Why not? Is it that we are still so scarred from the horror and trauma of the Holocaust; so depressed by the endless pain and struggle of our brothers and sisters in the State of Israel; so defeated by the unsolvable social dilemmas of America, that we have put aside this prophetic heritage of hope and vision out of frustration? Or is it that we have grown so comfortable, so secure, so affluent, so attached to our possessions and our privileges, that we no long feel called by the prophet’s plea to heal the world in God’s image?

How did these idols of cynicism and privatism find their way into our homes and our hearts? Listening to Dr King’s speech is a painful reminder of a precious heritage misplaced, a sacred legacy forgotten. But without this faith, what are we? Without the heroic journey, what chance have we to reclaim the hearts of our children? Without this hope, why bother? And if not now, when?

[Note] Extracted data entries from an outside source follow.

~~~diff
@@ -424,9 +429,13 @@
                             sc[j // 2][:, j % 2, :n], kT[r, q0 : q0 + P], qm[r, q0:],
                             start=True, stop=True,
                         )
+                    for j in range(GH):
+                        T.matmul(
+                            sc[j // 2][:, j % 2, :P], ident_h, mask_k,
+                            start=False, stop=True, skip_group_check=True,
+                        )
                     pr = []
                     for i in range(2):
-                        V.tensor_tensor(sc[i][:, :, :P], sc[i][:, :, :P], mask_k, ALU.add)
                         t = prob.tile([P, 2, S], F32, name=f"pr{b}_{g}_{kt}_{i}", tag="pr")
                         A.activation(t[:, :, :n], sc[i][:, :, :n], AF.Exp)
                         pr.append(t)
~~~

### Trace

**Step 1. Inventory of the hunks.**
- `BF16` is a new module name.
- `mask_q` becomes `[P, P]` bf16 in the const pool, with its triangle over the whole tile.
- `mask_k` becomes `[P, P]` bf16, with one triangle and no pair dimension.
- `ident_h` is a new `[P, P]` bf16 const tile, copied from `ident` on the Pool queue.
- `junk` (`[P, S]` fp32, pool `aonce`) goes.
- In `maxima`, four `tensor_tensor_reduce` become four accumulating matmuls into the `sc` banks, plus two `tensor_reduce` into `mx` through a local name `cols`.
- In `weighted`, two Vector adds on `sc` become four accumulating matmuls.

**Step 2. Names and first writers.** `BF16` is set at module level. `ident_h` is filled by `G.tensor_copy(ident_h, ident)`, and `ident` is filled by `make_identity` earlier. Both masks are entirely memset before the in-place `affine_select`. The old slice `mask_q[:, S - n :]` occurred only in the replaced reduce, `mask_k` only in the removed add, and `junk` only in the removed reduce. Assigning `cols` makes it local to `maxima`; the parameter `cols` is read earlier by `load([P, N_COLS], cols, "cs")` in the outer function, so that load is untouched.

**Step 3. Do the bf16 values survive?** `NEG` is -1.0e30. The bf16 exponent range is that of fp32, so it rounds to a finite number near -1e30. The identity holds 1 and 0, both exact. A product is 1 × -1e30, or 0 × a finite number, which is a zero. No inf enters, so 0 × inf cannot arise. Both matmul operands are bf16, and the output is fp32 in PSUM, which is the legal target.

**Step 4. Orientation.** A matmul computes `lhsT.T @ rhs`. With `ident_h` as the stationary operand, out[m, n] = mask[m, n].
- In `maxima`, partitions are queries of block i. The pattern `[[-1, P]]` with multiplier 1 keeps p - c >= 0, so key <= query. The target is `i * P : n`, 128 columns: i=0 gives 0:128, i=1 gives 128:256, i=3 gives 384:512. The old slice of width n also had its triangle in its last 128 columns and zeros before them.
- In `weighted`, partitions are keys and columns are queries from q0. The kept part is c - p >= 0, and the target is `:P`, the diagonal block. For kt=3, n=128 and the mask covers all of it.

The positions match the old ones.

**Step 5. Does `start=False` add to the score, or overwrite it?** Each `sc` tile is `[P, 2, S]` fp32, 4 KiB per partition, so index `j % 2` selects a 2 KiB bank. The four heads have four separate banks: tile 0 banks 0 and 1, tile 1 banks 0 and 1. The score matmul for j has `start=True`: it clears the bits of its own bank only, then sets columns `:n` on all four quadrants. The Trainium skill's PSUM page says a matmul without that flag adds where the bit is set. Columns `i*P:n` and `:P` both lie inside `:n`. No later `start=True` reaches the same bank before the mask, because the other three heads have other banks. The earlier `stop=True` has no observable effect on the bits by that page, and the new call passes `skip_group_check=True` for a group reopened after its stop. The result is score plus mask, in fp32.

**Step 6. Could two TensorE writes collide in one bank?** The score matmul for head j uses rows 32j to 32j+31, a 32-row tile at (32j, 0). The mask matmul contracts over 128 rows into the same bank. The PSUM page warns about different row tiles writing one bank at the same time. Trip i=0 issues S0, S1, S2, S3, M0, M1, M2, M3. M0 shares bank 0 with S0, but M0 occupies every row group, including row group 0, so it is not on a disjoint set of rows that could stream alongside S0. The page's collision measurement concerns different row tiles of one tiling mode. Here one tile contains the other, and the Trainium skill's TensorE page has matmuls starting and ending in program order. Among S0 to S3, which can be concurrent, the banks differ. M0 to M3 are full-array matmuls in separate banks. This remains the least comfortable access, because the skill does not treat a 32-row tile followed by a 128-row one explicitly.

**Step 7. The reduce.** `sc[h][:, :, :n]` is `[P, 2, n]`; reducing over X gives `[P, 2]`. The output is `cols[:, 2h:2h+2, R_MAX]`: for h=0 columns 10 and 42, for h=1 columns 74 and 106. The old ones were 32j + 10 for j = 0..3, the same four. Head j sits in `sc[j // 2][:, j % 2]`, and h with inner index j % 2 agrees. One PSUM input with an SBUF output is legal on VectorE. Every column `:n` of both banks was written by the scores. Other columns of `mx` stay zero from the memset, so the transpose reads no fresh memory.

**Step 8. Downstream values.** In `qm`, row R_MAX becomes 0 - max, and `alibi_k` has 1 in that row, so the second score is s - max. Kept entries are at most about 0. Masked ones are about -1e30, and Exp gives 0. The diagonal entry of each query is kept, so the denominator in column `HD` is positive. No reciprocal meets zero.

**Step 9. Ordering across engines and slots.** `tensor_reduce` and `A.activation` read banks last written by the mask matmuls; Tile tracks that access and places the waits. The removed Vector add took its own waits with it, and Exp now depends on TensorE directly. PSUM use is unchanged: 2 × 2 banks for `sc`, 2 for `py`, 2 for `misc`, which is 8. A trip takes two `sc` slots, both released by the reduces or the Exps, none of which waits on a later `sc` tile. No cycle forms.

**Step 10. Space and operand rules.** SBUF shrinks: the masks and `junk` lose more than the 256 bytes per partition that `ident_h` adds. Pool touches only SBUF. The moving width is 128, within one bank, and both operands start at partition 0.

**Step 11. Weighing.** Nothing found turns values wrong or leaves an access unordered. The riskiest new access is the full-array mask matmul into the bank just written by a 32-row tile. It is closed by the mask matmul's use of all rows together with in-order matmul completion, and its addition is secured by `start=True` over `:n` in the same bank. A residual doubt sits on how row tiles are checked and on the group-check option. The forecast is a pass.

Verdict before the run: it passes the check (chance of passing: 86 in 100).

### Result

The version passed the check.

We share these stirring words this holiday. In 1963, they were offered by a prophet as a declaration of true faith. Tonight, we share them as our prayer:

I have a dream that one day this nation will rise up and live out the true meaning of its creed: We hold these truths to be self-evident that all men are created equal.

I have a dream that one day on the red hills of Georgia the sons of former slaves and the sons of former slave owners will be able to sit down together at the table of brotherhood.

I have a dream that one day even the state of Mississippi, a state sweltering with the heat of injustice, sweltering with the heat of oppression, will be transformed into an oasis of freedom and justice.

I have a dream that my four little children will one day live in a nation where they will not be judged by the color of their skin but by the content of their character. I have a dream today!

I have a dream that one day, down in Alabama, with its vicious racists, one day right down in Alabama little black boys and black girls will be able to join hands with little white boys and white girls as sisters and brothers. I have a dream today!

I have a dream that one day every valley shall be exalted, and every hill and mountain shall be made low, the rough places will be made plain, and the crooked places will be made straight, and the glory of the Lord shall be revealed and all flesh shall see it together.

We dream that one day our children will again find the faith of the prophets to liberate themselves from the cynicism that enslaves their moral imagination, from the idolatry of privatism and self-absorption that shackles their compassion, from all that binds and limits their moral courage, and bond them together in a holy community so that they may…  sing in the words of the old Negro spiritual: "Free at last, free at last. Thank God Almighty, we are free at last."